Durante estos meses Ciudadanos ha aportado a la política española la dosis habitual de noticias extrovertidas que ofrecen los partidos con crecimientos fulgurantes: Felisuco es candidato por Cantabria y Juan Carlos Girauta acusó a La Sexta de una conspiración para provocar en Rivera las sobaqueras de Camacho durante el debate con Pablo Iglesias. De tanto hablar desde el 20D –Rivera habla mucho– ha dejado también un buen ejemplar para el apartado de Frases Que Te Acompañarán Para Siempre. Le preguntaron si Venezuela era una dictadura y contestó:
En Venezuela precisamente había comenzado la transmutación para afrontar las segundas elecciones (sudores fríos de nuevo): Albert Rivera pasaría de ser el perfecto yerno de la centralidad política al Capitán América del antipopulismo. Necesitaba ahora despiojarse del barniz progresista que se le había pegado con el acuerdo del PSOE para taponar una fuga masiva de electores hacia el voto útil del PP.
La solución elegida fue acribillar a Podemos con todo el arsenal disponible, a riesgo de apuntalar la polarización PP-Podemos. Pero Albert Rivera ya no sería más un buen chico. Incluyó a Pablo Iglesias en el (tremendo) combo de Le Pen, Trump y Amanecer Dorado, advirtió sin cesar de que Podemos quería sacar a España del euro y llegó a acusar a Podemos de mandarle violentos a sus mítines.

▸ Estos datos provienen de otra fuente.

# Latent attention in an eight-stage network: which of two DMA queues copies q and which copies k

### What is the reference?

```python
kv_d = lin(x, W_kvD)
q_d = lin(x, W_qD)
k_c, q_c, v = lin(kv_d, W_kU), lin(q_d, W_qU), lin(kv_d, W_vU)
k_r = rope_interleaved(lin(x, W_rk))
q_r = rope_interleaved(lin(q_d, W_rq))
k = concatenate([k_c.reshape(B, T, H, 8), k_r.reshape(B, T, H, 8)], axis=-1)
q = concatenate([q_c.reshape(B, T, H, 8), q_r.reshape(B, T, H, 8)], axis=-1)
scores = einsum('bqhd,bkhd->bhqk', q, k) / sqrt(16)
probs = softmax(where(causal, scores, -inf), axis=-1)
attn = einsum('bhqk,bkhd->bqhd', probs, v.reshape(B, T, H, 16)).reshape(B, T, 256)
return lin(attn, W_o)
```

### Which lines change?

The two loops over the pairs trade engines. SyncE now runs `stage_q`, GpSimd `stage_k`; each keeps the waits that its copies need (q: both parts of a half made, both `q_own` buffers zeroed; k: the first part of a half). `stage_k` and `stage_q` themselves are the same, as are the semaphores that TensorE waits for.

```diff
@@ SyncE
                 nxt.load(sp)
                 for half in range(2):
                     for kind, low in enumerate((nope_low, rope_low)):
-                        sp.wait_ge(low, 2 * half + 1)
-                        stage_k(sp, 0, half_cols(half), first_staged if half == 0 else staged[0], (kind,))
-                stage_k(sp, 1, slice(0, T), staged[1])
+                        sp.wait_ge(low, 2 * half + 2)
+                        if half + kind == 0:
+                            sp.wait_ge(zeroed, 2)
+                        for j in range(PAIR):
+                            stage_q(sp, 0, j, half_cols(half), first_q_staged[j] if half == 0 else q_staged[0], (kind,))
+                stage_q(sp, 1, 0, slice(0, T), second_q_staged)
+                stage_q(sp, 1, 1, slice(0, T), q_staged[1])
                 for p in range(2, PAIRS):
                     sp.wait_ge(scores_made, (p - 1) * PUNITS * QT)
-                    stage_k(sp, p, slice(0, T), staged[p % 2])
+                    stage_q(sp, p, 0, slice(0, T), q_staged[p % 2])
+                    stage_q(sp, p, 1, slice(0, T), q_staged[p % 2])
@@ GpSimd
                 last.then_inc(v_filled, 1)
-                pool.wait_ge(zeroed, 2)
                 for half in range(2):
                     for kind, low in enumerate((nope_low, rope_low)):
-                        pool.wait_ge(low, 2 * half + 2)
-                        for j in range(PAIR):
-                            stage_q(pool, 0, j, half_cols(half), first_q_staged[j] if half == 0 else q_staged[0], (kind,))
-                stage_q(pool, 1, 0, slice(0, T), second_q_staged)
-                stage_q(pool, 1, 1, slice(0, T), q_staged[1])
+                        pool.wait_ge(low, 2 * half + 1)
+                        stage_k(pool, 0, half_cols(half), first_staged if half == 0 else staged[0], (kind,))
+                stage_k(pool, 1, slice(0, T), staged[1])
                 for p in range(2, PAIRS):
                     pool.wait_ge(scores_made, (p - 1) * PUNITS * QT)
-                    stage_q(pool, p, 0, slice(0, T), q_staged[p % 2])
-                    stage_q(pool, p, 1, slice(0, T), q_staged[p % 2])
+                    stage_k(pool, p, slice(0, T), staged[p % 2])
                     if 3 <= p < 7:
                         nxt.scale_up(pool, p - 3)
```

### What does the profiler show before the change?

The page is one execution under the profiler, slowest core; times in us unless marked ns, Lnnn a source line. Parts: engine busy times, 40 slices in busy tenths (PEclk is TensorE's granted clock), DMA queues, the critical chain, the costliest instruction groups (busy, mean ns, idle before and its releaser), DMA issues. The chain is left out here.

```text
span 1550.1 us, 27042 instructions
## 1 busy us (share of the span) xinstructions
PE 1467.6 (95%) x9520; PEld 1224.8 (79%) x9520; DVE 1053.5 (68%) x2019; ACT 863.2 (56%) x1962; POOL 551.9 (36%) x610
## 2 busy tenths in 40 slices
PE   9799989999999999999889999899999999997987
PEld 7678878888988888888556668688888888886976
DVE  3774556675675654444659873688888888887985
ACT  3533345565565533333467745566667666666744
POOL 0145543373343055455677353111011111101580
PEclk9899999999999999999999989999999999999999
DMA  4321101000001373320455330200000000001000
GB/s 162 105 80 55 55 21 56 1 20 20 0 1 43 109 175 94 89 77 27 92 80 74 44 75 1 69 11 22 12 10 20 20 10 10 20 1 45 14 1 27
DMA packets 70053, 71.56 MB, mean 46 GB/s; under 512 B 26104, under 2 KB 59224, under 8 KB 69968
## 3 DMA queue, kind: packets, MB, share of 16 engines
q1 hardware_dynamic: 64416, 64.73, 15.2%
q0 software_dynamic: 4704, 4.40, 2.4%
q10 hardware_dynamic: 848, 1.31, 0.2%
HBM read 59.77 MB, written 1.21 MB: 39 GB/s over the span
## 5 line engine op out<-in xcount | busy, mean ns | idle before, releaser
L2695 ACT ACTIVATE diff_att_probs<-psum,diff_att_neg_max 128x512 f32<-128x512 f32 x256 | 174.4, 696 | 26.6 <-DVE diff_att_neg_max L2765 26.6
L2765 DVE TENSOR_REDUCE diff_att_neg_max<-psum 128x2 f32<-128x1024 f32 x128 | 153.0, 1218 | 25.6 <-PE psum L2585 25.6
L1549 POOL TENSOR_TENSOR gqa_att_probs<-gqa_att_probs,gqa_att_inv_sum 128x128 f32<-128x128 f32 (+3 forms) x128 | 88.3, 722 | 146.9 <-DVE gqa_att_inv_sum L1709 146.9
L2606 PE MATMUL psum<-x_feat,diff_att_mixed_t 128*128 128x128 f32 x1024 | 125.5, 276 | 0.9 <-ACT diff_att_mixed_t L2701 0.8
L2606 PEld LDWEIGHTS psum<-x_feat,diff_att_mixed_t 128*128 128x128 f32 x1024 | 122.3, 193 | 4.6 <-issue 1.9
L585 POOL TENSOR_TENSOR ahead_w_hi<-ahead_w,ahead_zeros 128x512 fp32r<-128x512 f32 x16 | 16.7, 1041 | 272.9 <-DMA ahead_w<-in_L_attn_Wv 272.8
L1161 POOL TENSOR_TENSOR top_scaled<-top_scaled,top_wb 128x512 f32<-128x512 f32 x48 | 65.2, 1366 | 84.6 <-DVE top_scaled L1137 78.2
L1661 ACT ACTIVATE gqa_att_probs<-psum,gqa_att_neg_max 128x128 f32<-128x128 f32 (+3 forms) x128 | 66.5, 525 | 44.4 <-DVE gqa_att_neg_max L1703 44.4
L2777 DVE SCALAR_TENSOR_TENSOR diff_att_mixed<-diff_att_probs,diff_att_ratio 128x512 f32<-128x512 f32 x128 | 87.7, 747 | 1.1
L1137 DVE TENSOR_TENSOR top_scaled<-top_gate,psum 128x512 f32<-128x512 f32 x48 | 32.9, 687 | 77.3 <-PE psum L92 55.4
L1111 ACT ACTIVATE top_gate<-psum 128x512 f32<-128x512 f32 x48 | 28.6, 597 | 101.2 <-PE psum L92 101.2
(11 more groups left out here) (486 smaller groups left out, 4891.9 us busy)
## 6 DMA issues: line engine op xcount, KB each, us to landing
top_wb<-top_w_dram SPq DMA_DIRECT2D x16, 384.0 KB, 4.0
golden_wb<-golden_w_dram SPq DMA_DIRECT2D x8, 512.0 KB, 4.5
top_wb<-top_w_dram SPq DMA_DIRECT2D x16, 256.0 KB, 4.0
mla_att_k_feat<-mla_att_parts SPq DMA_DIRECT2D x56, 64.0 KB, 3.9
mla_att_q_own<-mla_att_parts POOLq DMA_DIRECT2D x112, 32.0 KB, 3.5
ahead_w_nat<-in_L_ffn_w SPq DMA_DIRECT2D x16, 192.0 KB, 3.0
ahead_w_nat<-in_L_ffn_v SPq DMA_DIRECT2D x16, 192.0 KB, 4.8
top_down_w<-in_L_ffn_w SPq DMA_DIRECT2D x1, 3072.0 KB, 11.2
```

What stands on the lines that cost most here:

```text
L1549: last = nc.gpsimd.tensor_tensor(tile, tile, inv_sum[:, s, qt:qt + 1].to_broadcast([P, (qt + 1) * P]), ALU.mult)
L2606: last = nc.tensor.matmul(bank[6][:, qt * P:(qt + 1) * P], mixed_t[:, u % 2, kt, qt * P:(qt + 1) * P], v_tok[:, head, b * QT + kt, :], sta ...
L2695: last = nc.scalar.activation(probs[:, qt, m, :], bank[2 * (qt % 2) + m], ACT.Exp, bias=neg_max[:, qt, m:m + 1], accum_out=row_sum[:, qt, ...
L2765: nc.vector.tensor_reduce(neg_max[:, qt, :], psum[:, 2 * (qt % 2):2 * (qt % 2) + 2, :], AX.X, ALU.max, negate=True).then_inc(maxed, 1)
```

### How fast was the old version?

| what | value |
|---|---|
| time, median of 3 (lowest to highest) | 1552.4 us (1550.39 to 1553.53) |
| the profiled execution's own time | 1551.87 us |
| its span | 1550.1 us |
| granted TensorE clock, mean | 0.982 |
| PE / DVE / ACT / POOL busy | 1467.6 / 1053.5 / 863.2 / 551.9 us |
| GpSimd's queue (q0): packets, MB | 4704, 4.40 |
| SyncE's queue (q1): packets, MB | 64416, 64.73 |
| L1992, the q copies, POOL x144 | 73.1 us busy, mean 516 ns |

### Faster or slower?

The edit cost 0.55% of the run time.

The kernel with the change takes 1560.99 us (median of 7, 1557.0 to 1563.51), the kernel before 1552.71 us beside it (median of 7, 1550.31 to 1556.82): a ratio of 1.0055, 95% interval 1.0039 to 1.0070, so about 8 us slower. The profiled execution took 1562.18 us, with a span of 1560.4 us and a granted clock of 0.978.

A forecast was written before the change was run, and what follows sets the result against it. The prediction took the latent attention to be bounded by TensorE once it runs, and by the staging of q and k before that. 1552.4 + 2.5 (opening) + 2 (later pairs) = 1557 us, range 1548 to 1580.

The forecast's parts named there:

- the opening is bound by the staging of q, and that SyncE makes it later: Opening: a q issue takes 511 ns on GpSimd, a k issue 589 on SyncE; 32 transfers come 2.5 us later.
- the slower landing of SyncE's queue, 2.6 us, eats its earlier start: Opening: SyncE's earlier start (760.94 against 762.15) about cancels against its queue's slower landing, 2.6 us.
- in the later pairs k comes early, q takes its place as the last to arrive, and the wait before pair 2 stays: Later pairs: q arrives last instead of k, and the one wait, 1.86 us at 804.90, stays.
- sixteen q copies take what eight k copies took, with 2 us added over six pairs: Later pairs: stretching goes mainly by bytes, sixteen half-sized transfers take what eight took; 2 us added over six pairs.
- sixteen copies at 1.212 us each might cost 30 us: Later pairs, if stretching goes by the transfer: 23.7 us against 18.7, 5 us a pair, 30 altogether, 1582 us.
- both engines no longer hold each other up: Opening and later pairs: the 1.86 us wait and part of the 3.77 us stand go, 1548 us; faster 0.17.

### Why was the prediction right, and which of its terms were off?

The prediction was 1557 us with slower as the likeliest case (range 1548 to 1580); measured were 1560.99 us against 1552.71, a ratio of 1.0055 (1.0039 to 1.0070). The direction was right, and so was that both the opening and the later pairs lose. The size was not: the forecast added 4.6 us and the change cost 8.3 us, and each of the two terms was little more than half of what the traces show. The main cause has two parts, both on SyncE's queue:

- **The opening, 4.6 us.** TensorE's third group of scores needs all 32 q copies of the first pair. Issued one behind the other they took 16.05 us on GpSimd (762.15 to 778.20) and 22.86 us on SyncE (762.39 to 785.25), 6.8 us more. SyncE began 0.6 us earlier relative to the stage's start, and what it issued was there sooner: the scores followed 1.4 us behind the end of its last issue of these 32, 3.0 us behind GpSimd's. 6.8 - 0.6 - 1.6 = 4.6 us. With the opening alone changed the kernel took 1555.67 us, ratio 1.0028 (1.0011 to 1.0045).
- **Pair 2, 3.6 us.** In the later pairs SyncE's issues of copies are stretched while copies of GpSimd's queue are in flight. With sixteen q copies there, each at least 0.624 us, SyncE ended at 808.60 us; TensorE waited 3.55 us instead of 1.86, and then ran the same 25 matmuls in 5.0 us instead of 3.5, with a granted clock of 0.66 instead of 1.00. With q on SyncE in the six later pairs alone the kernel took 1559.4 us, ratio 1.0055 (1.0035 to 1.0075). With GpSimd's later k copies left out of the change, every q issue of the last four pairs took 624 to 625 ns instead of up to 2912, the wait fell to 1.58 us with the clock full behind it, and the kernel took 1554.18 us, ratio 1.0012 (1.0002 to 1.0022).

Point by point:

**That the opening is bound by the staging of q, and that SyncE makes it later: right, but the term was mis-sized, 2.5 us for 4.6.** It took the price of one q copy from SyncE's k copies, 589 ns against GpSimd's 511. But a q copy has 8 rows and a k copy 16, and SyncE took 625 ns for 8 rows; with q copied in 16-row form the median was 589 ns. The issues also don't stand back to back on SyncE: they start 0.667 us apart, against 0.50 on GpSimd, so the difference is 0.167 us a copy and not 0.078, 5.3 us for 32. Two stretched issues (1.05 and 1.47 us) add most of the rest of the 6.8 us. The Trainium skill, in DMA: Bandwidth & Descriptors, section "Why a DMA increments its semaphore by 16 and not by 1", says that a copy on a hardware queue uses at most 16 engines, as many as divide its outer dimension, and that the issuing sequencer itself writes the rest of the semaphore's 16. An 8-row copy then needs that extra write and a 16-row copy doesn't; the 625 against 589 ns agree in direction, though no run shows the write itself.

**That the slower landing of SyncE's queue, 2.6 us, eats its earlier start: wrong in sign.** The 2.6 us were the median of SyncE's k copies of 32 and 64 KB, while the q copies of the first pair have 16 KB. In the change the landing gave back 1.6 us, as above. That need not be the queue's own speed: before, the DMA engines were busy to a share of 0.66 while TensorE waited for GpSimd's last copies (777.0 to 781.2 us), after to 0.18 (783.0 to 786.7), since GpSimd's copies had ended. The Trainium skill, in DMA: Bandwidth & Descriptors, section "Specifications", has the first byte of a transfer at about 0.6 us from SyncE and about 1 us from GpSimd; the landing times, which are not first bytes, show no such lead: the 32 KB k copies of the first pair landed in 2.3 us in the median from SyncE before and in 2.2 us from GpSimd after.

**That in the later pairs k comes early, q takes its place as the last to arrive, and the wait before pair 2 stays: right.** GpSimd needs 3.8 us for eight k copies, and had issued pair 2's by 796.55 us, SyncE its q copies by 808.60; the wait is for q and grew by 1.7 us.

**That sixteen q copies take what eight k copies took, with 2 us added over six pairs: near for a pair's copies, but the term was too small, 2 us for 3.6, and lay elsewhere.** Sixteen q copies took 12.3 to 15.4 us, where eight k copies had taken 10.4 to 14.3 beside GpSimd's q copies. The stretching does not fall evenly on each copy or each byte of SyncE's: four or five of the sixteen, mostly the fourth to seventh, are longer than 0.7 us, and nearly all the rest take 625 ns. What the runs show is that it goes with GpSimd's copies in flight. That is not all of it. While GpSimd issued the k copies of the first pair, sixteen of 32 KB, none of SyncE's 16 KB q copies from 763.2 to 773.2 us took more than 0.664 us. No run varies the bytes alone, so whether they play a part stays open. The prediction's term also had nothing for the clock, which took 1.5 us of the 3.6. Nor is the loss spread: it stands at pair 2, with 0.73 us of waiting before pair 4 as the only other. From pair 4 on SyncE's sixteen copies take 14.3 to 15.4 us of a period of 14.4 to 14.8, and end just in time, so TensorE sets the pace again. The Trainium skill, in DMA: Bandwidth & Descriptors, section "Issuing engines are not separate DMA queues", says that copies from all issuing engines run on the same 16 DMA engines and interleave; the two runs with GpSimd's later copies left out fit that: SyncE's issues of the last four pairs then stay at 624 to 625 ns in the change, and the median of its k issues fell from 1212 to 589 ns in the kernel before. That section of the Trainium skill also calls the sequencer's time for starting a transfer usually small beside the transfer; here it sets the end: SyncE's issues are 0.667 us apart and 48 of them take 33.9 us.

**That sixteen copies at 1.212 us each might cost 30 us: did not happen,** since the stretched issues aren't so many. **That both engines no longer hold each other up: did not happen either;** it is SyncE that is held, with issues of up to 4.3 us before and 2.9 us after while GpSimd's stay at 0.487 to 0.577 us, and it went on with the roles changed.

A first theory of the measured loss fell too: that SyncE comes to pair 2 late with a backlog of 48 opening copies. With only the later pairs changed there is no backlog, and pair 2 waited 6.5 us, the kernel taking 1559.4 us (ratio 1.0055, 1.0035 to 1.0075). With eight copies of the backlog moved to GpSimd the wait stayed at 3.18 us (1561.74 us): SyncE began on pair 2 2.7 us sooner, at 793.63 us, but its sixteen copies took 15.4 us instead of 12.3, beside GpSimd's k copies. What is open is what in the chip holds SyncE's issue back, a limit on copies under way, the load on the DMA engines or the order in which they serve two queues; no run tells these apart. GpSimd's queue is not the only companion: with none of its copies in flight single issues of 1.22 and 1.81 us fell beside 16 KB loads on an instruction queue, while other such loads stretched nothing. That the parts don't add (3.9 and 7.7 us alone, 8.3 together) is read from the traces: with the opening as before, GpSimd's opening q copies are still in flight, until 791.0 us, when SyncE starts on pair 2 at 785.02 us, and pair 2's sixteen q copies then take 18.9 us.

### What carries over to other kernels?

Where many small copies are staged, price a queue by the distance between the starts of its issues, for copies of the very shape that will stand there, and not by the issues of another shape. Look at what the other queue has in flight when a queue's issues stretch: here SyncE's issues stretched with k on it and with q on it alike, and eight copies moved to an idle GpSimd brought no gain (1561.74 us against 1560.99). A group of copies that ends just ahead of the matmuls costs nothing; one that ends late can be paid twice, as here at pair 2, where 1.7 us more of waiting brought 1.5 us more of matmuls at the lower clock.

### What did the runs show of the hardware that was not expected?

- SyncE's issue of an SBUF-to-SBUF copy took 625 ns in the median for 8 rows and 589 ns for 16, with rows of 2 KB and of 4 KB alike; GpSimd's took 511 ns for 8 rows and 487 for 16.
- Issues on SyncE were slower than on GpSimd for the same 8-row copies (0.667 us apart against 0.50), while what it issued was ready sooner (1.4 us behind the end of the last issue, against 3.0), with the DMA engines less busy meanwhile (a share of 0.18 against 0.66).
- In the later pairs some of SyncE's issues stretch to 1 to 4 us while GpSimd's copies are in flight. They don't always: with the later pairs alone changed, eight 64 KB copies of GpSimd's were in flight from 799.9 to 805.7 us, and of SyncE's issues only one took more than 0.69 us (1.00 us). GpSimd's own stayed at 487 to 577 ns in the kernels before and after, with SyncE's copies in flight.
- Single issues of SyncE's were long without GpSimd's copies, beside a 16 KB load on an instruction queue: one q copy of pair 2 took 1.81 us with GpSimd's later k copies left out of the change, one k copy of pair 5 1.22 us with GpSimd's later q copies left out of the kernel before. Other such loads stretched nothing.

No ha sido el único cambio. Albert Rivera ha modificado el nombre de algunas de sus propuestas más polémicas -el contrato único, la eliminación del agravante de violencia de género- pero sin alterar la esencia de su contenido. Una ronda de eufemismos para unas segundas elecciones. Parecido a lo que Stringer Bell hizo con la droga en Baltimore.
Ah, y también ha empezado a mover menos las manos en los debates.